Droits d’audit et vérification des engagements de sécurité
Vérifier les clauses avant signature ne suffit pas si le contrat ne prévoit aucun mécanisme de contrôle ultérieur. Le droit d’audit permet au client (ou à un tiers mandaté) d’inspecter les mesures de sécurité réellement mises en place par le prestataire.
DORA rend ce droit obligatoire pour les contrats du secteur financier, mais tout contrat informatique devrait prévoir un audit annuel couvrant au minimum la gestion des accès, le chiffrement des données au repos et en transit, et la conformité des sauvegardes. Le contrat doit préciser qui supporte le coût de l’audit, le préavis requis et les conséquences d’une non-conformité constatée.

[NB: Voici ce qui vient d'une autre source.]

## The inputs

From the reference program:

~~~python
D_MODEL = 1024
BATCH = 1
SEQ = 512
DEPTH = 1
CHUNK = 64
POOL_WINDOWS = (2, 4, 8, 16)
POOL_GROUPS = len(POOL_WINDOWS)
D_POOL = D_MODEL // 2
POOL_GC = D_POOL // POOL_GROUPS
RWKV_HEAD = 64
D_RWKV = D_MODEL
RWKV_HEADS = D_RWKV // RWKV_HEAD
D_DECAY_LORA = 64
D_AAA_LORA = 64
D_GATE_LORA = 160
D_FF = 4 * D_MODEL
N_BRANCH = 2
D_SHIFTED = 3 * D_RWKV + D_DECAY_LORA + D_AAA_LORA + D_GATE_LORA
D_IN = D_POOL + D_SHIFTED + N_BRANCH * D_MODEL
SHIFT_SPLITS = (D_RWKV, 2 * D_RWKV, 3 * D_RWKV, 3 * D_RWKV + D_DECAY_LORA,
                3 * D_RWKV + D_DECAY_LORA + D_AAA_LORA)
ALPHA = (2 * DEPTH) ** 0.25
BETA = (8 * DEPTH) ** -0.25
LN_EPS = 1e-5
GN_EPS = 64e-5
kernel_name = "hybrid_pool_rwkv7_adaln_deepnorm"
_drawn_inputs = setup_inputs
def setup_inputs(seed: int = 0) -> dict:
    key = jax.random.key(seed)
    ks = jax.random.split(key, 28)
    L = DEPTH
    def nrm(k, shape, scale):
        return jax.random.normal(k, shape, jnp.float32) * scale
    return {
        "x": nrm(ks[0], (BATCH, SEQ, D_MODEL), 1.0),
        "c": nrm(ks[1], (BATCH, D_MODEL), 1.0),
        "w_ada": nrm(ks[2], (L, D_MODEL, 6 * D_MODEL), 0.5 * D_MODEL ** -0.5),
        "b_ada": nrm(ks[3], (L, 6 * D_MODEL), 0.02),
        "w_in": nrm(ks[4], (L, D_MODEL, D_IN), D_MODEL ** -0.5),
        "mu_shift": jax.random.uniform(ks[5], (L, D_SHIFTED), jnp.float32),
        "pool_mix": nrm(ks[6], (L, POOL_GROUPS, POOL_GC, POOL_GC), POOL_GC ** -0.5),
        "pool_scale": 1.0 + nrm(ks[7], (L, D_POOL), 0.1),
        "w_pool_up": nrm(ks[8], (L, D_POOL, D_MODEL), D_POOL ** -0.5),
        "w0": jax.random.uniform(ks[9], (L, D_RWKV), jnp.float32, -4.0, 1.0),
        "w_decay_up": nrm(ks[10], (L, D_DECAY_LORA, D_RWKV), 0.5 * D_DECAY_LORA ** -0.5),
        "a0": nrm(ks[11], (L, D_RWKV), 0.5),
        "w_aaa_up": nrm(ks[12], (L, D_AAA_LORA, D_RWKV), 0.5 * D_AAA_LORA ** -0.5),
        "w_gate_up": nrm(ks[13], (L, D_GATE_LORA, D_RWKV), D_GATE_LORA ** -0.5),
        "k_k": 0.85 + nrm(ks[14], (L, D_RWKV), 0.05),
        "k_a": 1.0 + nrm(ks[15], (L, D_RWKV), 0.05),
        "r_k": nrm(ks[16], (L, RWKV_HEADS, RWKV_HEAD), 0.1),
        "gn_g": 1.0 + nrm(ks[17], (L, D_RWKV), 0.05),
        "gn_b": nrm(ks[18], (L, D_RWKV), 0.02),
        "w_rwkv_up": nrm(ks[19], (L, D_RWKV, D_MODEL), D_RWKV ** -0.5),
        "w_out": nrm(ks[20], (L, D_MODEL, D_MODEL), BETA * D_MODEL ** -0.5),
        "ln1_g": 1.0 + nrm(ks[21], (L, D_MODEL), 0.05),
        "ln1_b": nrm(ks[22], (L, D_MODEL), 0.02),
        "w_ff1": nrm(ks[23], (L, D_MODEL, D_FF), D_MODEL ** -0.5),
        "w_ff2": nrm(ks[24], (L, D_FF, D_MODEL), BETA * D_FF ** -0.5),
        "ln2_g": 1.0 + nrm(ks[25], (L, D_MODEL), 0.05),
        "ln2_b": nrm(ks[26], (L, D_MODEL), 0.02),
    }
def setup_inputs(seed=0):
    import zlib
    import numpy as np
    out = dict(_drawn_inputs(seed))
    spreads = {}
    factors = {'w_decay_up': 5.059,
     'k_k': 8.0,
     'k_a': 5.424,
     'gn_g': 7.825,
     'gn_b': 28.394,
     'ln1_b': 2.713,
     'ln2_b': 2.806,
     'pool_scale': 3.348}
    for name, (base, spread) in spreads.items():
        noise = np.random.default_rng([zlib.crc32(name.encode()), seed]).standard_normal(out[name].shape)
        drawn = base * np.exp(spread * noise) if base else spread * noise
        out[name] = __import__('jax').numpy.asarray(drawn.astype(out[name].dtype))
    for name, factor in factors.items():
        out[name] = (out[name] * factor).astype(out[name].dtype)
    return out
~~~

Un prestataire qui refuse toute clause d’audit ou qui la conditionne à un accord préalable discrétionnaire envoie un signal de fragilité. La transparence sur les pratiques de sécurité est un indicateur fiable de maturité technique.
La multiplication des textes européens transforme la vérification précontractuelle en exercice juridique et technique. Un contrat informatique qui n’intègre pas explicitement les obligations RGPD, NIS2, Data Act et, le cas échéant, DORA, laisse des zones grises que seul un incident révélera. La lecture attentive des clauses de localisation, de notification, de sous-traitance, de réversibilité et d’audit constitue le socle minimal avant toute signature.